✨ Infrastructure & Public Works Report
sufficient length to run safely through the surf would be out of the question.
-
If, however, the present open reef were formed into a solid pier by filling up the openings between the rocks, the effect would be, by confining the water to the navigable channel, to straighten, widen, and deepen it to such an extent that it would admit a steamer of sufficient size and power to run safely through the surf in all ordinary weather.
-
It is unnecessary to enter on the question of the best means of executing this work or to discuss the extent of the improvement it would effect in the navigation, because from its very nature, it requires the combined exertions of a larger body of men than could at present be obtained in the Settlement, whilst at the same time it is not of sufficient importance to be worth the notice of the English contractor, and therefore, although I would strongly recommend the opening of the navigation so soon as an increased supply of labor enables the work to be undertaken at a moderate cost; it must necessarily be postponed for the present.
-
The improvement of the navigation being therefore necessarily postponed for want of sufficient labor and the requisite mechanical appliances, we come next to the plan of laying down a railway from Christchurch to the foot of the Port hills, and connecting it temporarily with Lyttelton by inclines worked by stationary power.
-
There are several very serious objections to this plan.
-
As the inclines would be of no use after the completion of the railway; and the money spent upon their construction would be sunk without producing any permanent benefit, the adoption of this plan must depend in a great measure upon the cost of the work. Without expressing any opinion of the merits of the plan in an engineering point of view, I would simply observe that my own experience of similar works in the colliery districts would lead me to estimate the cost of the two inclines with the plant and machinery requisite for working them efficiently at about Sixteen Thousand Pounds, [£16,000] a sum far too large to be sunk on a temporary work.
-
Independently of the question of estimate, it appears to me that inclines worked by stationary power are not suited to the circumstances of a young colony. The snapping of a rope, the breaking of a sheave, or the slightest carelessness on the part of the brakesmen, might not only cause the destruction of life and property to an incalculable extent, but from the difficulty of repairing the damage, might put an entire stop to the traffic for months together.
-
There is a third consideration which appears to me of more importance than either of the two just mentioned; viz., that it involves the abandonment of the Gollan’s Bay line. The advantages to the Settlement of doing away altogether with the risk and expense of lighterage, and the delay thereby occasioned to the shipping is so great, that I think it ought not to be lightly set aside. I cannot concur in the opinion of His Honor the Superintendent that the best way of communicating with the deep water in Gollan’s Bay would be by a continuation of the Cookson’s Valley line through Lyttelton and along the coast, because although this route is shorter than that by Sumner, and although it is practicable to make a high level line from Gollan’s Bay to the east side of Lyttelton, I consider that to carry the railway across Lyttelton and along the north shore of the harbour at the lower level requisite for connexion with the proposed terminus at the old Custom House, would be impossible except at such a cost as completely forbids the contemplation of such a work.
-
It needs no argument to prove that the making of the Gollan’s Bay line would inflict a serious blow to the trade of Lyttelton, and cause a great depreciation in the value of the property in that town, whilst on the other hand the Cookson’s Valley line on account of the great length of the tunnel required, would in all probability cost an equal amount of money with the Gollan’s Bay line, without effecting any improvement in the communication with the shipping.
-
The only plan by which the advantage of a deep water jetty can be secured, without injustice to those who have invested their money in land and improvements at Lyttelton, appears to me to be the following, viz.

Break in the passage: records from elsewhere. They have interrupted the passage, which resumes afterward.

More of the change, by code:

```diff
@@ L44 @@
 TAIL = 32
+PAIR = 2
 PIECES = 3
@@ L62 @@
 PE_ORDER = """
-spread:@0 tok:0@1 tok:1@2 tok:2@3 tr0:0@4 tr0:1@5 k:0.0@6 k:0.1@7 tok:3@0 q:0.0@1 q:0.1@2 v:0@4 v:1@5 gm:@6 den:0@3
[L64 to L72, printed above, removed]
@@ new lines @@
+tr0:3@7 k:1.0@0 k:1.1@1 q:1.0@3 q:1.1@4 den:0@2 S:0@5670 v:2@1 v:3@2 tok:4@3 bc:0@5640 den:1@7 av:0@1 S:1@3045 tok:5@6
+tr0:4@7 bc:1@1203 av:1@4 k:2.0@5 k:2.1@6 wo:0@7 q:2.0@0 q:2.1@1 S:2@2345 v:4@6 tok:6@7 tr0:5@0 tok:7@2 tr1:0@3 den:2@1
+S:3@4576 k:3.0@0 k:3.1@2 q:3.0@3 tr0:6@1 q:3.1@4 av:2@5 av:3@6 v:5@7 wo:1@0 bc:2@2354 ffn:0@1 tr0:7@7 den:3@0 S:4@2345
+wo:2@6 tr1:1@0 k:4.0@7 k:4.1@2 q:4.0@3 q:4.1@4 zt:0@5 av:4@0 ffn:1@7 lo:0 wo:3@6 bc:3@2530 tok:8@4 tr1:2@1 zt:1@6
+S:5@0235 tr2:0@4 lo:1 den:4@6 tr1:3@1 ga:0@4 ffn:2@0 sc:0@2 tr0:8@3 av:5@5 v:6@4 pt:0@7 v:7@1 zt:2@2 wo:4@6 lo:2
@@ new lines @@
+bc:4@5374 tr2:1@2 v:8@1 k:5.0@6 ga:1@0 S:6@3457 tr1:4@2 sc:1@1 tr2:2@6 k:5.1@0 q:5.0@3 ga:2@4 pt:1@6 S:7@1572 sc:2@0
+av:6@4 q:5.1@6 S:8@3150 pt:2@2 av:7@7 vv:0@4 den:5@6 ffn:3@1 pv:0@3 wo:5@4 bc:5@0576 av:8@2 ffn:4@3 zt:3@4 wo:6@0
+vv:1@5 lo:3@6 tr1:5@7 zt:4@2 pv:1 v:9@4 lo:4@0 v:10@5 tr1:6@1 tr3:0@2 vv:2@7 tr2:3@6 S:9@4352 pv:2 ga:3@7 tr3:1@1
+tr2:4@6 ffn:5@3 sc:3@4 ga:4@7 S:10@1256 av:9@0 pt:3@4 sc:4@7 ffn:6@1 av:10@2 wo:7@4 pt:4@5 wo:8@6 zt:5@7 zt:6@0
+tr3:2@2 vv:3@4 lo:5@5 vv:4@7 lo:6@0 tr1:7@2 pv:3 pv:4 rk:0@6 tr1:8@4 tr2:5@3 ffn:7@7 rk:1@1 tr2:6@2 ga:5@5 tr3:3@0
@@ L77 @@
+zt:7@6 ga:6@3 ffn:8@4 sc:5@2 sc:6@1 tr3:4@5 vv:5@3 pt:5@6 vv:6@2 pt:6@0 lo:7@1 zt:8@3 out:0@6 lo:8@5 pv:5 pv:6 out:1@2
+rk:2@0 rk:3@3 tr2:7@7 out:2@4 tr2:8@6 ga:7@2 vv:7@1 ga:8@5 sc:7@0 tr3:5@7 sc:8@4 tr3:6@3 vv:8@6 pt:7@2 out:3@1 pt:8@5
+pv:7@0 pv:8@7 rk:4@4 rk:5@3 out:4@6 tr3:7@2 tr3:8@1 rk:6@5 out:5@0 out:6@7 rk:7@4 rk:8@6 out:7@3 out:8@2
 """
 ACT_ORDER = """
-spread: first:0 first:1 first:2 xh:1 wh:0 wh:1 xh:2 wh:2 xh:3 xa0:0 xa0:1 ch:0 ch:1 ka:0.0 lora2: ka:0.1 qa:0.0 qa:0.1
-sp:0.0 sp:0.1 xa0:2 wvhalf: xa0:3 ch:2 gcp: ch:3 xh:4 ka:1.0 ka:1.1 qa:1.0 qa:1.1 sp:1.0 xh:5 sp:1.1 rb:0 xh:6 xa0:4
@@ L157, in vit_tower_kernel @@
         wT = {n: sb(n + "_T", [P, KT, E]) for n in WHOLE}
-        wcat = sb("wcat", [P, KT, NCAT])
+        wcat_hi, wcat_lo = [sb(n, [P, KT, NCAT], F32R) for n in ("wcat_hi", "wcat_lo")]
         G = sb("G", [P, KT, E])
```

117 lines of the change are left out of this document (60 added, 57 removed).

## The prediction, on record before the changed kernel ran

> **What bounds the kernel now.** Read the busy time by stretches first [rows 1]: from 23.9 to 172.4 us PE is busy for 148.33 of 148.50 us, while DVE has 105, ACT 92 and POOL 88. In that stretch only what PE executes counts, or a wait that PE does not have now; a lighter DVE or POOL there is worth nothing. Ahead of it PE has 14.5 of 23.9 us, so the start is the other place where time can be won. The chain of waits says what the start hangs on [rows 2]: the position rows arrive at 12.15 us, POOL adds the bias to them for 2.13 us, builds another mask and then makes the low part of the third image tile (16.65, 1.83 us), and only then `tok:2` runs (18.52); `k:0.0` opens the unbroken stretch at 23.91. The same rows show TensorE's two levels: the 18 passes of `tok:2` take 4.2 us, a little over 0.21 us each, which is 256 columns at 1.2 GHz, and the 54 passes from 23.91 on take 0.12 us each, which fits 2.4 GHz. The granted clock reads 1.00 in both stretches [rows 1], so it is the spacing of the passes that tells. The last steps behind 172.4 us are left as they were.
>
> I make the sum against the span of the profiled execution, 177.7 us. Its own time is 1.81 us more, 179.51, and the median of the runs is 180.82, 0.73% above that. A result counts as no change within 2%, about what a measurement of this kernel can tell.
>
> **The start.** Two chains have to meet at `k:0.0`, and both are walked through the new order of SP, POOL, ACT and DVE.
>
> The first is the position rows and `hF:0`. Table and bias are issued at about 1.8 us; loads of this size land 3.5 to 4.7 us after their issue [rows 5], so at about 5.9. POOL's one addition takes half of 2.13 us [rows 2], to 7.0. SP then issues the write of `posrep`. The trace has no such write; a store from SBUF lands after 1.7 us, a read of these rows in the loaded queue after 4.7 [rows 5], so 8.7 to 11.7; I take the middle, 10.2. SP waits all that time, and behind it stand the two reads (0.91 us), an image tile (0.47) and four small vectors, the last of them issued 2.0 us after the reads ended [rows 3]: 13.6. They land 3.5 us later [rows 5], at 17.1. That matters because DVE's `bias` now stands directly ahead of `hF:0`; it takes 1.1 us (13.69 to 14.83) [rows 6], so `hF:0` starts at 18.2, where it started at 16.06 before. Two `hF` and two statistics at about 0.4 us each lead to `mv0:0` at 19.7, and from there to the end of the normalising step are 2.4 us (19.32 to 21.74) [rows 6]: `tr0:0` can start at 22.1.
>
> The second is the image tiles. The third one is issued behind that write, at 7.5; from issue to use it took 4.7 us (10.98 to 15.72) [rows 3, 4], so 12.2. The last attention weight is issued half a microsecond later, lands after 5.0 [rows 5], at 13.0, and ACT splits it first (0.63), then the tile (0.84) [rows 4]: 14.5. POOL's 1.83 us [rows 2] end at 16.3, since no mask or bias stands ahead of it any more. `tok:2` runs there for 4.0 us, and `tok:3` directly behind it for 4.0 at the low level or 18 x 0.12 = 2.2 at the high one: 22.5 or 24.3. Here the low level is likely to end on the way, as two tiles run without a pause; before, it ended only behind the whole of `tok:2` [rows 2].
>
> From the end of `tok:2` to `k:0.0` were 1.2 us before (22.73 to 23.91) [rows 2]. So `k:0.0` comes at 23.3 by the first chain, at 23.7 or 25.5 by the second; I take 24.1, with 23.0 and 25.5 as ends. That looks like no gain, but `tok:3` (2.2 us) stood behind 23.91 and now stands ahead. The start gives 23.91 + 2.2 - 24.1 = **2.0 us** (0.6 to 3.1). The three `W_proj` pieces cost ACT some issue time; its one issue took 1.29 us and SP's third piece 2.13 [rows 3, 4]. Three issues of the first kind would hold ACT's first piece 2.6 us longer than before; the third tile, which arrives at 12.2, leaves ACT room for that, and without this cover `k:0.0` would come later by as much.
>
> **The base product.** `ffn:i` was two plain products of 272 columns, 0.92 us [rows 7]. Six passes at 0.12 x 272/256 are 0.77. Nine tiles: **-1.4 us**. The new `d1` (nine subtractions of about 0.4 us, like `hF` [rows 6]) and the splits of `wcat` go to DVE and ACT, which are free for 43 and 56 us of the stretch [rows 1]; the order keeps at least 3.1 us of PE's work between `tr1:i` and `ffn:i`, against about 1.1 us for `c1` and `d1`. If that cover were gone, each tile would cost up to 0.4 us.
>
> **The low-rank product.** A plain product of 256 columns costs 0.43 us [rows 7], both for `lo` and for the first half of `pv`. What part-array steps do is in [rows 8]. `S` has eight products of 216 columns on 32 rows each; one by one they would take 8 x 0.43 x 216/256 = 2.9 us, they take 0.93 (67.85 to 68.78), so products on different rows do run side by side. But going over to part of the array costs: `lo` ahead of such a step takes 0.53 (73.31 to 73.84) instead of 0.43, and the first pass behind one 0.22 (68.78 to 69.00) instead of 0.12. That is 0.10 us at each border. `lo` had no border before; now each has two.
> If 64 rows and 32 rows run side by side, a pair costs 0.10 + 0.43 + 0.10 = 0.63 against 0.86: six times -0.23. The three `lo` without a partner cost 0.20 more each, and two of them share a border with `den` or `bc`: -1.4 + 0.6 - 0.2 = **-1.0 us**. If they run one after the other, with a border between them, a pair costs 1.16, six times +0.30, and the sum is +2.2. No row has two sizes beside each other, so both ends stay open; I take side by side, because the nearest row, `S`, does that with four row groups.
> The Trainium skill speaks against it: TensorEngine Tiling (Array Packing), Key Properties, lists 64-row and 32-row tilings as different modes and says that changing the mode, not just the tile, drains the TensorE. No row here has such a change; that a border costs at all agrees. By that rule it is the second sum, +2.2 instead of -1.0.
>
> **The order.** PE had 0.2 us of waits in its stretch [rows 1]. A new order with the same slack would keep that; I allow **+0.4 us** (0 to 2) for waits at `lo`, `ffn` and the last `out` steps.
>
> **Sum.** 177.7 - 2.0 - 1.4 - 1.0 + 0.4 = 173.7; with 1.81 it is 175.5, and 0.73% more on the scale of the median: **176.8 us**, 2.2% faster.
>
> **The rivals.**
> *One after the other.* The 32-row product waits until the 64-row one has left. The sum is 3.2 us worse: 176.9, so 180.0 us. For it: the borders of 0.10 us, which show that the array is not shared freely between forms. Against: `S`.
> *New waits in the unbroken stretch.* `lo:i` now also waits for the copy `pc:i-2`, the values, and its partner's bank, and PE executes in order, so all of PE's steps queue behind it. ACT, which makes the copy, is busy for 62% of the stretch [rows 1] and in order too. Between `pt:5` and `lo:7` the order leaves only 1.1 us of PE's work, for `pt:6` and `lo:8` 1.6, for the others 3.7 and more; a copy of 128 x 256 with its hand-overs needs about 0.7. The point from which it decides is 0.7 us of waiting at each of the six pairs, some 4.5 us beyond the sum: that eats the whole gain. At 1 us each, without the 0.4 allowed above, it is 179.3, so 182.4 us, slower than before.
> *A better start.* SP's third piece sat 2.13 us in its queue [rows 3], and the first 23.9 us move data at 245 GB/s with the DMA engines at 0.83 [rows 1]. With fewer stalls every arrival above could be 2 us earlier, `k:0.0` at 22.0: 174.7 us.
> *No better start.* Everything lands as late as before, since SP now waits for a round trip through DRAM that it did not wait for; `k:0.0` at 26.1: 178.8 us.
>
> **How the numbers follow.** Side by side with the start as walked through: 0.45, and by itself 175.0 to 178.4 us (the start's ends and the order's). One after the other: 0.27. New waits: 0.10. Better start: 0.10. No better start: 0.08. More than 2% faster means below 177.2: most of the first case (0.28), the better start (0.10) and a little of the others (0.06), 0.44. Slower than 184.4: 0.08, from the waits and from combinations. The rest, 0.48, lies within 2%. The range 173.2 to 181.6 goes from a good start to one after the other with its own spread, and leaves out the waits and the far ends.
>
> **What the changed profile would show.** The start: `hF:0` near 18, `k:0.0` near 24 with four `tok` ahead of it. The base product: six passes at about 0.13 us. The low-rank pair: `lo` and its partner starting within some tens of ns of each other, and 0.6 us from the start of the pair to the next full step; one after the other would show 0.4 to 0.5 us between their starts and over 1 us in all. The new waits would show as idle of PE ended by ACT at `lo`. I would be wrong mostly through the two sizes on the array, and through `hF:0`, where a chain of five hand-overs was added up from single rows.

1st. To open a road communication with the plains, as early as possible by completing the Sumner road on the lowest level proposed by the late Road Commission.
2nd. To effect a direct communication with the shipping by building a jetty at Gollan’s Bay for the accommodation of large vessels, and connecting it by a railway tunnel with the Sumner road on the north side of the tunnel, the trucks to be drawn up by horses from the landing place in the Bay, to a goods depot on the Sumner road which would afford a ready communication with either Lyttelton or Christchurch.
3rd. When the increasing trade of the settlement shall justify such an expenditure to complete the railway from this goods depot to Christchurch and to work the trains by locomotive power.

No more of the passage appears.